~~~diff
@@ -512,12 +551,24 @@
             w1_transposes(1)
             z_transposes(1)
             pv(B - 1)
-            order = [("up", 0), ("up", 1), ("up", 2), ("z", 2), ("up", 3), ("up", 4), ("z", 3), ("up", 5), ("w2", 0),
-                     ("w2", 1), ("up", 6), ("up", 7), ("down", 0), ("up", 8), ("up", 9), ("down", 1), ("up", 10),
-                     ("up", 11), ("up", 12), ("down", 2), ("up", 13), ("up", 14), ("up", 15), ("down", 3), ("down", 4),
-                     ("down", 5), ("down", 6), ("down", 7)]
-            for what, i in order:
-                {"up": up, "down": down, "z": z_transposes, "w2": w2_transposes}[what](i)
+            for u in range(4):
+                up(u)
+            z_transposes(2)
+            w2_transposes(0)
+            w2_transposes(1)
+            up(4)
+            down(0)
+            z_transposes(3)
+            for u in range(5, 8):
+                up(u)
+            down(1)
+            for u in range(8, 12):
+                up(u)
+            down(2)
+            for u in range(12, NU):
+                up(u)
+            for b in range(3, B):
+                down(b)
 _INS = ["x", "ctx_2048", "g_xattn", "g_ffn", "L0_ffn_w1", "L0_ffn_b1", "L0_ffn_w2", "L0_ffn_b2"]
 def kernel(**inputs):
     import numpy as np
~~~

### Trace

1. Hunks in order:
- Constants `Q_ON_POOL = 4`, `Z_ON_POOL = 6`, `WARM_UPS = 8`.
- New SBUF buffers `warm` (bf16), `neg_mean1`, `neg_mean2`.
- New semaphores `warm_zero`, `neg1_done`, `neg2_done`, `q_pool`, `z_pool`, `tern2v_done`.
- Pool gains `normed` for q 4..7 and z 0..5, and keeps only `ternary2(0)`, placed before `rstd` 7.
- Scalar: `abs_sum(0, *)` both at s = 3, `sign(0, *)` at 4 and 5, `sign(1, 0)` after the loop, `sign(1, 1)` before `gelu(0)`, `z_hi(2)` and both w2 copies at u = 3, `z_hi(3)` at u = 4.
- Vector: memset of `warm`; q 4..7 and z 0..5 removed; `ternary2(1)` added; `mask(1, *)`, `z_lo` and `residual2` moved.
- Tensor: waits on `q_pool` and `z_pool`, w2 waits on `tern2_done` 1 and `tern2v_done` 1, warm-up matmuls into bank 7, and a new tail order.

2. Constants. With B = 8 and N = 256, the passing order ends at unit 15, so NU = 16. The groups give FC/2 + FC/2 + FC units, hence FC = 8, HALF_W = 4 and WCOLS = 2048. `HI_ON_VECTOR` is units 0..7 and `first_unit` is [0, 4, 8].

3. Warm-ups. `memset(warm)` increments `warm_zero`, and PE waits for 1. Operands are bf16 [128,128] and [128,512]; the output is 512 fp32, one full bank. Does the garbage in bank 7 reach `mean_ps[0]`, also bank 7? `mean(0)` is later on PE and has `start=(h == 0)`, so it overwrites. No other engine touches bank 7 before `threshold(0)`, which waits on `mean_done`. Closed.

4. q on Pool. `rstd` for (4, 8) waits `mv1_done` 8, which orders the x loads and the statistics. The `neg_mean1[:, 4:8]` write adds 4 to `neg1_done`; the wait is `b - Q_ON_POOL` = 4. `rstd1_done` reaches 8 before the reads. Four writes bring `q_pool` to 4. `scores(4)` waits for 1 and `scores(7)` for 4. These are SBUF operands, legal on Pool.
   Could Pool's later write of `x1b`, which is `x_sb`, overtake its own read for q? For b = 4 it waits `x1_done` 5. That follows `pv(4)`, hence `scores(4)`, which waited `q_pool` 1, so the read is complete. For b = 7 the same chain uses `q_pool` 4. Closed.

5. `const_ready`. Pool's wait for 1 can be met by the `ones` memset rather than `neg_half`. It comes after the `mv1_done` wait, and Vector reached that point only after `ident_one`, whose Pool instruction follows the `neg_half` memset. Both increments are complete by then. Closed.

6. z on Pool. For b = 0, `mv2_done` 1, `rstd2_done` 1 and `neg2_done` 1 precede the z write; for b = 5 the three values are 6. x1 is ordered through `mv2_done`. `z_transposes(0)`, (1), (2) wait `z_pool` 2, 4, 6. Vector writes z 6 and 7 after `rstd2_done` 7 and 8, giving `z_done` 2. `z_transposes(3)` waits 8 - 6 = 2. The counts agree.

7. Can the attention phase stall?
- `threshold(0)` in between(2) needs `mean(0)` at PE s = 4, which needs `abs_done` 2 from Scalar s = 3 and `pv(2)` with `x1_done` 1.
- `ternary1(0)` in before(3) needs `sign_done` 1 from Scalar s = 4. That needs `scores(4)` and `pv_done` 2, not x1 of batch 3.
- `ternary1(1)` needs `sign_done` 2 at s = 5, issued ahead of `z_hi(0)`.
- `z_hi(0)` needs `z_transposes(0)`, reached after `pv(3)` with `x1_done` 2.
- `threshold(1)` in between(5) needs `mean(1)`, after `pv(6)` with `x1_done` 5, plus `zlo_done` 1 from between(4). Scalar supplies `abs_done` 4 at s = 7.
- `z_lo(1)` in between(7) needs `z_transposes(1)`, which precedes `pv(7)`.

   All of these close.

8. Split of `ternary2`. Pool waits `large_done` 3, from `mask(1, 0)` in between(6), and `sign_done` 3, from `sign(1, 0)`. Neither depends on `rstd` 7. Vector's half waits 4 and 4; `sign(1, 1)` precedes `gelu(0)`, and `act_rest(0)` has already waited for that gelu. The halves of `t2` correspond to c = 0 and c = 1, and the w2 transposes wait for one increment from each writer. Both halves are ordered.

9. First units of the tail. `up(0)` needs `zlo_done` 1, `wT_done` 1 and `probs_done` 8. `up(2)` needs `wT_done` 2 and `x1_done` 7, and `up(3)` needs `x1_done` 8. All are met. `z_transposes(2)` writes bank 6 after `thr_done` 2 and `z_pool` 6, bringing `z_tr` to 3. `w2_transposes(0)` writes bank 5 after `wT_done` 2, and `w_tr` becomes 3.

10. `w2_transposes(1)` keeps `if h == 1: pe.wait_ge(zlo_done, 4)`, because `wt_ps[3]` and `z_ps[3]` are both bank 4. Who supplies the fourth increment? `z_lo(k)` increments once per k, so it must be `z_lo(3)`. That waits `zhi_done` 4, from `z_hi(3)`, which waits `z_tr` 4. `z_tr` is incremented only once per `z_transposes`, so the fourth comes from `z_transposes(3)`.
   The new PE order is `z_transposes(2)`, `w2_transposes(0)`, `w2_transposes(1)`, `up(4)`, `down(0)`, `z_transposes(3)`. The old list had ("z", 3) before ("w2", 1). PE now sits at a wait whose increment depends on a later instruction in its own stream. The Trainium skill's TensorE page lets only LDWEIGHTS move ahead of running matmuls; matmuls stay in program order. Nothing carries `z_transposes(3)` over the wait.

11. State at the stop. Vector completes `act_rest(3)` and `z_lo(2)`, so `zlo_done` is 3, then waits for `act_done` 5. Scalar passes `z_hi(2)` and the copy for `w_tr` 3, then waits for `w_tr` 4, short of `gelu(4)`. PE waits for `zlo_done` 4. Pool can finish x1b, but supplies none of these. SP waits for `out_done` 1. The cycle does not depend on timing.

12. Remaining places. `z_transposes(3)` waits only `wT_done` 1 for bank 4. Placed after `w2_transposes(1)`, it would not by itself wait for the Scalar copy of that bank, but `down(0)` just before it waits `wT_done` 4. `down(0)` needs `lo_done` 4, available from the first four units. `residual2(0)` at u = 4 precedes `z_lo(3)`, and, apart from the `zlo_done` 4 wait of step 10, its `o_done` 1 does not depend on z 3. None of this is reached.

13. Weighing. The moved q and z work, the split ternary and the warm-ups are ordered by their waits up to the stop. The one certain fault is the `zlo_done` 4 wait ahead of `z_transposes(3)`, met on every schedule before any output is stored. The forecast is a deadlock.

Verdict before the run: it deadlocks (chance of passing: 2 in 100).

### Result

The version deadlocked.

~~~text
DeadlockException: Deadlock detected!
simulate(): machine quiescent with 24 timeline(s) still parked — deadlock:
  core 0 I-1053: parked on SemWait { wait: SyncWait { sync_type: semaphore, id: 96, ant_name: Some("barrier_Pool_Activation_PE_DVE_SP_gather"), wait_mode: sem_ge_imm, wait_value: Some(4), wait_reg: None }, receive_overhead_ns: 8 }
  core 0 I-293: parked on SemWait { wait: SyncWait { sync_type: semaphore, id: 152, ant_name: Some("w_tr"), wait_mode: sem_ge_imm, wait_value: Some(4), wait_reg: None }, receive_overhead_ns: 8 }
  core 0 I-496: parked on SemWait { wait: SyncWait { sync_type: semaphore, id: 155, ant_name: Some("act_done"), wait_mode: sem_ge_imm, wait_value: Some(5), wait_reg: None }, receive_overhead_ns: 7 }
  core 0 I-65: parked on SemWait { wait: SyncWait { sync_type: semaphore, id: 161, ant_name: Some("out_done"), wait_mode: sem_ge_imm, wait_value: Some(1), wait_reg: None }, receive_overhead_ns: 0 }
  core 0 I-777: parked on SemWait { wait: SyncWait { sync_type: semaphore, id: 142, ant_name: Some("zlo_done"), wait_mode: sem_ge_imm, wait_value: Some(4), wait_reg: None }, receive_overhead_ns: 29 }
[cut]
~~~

━━━━━━━━━━━━━━━━━━━━

» **Activity**:
Task for the records above: copy every line in which the word "moved" occurs.

» **Output of the task**:
- Vector: memset of `warm`; q 4..7 and z 0..5 removed; `ternary2(1)` added; `mask(1, *)`, `z_lo` and `residual2` moved.
13. Weighing. The moved q and z work, the split ternary and the warm-ups are ordered by their waits up to the stop. The one certain fault is the `zlo_done` 4 wait ahead of `z_transposes(3)`, met on every schedule before any output is stored. The forecast is a deadlock.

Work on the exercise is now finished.